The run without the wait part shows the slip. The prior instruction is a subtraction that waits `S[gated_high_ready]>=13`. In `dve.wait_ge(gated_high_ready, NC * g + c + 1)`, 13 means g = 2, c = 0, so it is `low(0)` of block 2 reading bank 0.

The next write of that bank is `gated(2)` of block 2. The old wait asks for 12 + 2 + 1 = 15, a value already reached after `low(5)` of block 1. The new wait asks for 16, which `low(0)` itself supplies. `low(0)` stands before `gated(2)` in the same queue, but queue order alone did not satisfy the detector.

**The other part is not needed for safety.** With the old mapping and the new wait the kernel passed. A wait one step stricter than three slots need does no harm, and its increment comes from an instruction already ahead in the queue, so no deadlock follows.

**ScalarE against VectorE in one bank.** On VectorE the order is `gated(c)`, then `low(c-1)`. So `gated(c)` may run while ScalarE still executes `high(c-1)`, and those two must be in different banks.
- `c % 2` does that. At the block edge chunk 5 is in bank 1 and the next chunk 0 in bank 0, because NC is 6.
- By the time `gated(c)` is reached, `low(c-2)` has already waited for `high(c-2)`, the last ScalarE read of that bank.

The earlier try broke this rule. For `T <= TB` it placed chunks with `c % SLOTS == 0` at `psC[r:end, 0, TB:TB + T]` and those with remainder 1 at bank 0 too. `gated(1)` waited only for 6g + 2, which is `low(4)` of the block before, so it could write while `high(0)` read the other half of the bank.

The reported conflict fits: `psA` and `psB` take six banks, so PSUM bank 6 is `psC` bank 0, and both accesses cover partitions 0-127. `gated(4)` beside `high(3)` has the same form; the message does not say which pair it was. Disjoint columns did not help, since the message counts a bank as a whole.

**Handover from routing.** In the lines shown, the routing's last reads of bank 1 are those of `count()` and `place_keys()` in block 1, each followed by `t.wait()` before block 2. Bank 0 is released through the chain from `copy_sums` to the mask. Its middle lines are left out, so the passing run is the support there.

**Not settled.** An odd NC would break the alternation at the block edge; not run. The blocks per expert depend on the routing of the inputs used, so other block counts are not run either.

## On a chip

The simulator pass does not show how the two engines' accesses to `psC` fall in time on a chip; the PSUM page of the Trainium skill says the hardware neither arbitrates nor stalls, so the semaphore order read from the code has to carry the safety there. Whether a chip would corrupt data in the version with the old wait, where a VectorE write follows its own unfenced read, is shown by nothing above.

### TASK STATEMENT
Write the records out once more, word for word.

### OUTPUT FOR THIS TASK
The run without the wait part shows the slip. The prior instruction is a subtraction that waits `S[gated_high_ready]>=13`. In `dve.wait_ge(gated_high_ready, NC * g + c + 1)`, 13 means g = 2, c = 0, so it is `low(0)` of block 2 reading bank 0.

The next write of that bank is `gated(2)` of block 2. The old wait asks for 12 + 2 + 1 = 15, a value already reached after `low(5)` of block 1. The new wait asks for 16, which `low(0)` itself supplies. `low(0)` stands before `gated(2)` in the same queue, but queue order alone did not satisfy the detector.

**The other part is not needed for safety.** With the old mapping and the new wait the kernel passed. A wait one step stricter than three slots need does no harm, and its increment comes from an instruction already ahead in the queue, so no deadlock follows.

**ScalarE against VectorE in one bank.** On VectorE the order is `gated(c)`, then `low(c-1)`. So `gated(c)` may run while ScalarE still executes `high(c-1)`, and those two must be in different banks.
- `c % 2` does that. At the block edge chunk 5 is in bank 1 and the next chunk 0 in bank 0, because NC is 6.
- By the time `gated(c)` is reached, `low(c-2)` has already waited for `high(c-2)`, the last ScalarE read of that bank.

The earlier try broke this rule. For `T <= TB` it placed chunks with `c % SLOTS == 0` at `psC[r:end, 0, TB:TB + T]` and those with remainder 1 at bank 0 too. `gated(1)` waited only for 6g + 2, which is `low(4)` of the block before, so it could write while `high(0)` read the other half of the bank.

The reported conflict fits: `psA` and `psB` take six banks, so PSUM bank 6 is `psC` bank 0, and both accesses cover partitions 0-127. `gated(4)` beside `high(3)` has the same form; the message does not say which pair it was. Disjoint columns did not help, since the message counts a bank as a whole.

**Handover from routing.** In the lines shown, the routing's last reads of bank 1 are those of `count()` and `place_keys()` in block 1, each followed by `t.wait()` before block 2. Bank 0 is released through the chain from `copy_sums` to the mask. Its middle lines are left out, so the passing run is the support there.

**Not settled.** An odd NC would break the alternation at the block edge; not run. The blocks per expert depend on the routing of the inputs used, so other block counts are not run either.

## On a chip

The simulator pass does not show how the two engines' accesses to `psC` fall in time on a chip; the PSUM page of the Trainium skill says the hardware neither arbitrates nor stalls, so the semaphore order read from the code has to carry the safety there. Whether a chip would corrupt data in the version with the old wait, where a VectorE write follows its own unfenced read, is shown by nothing above.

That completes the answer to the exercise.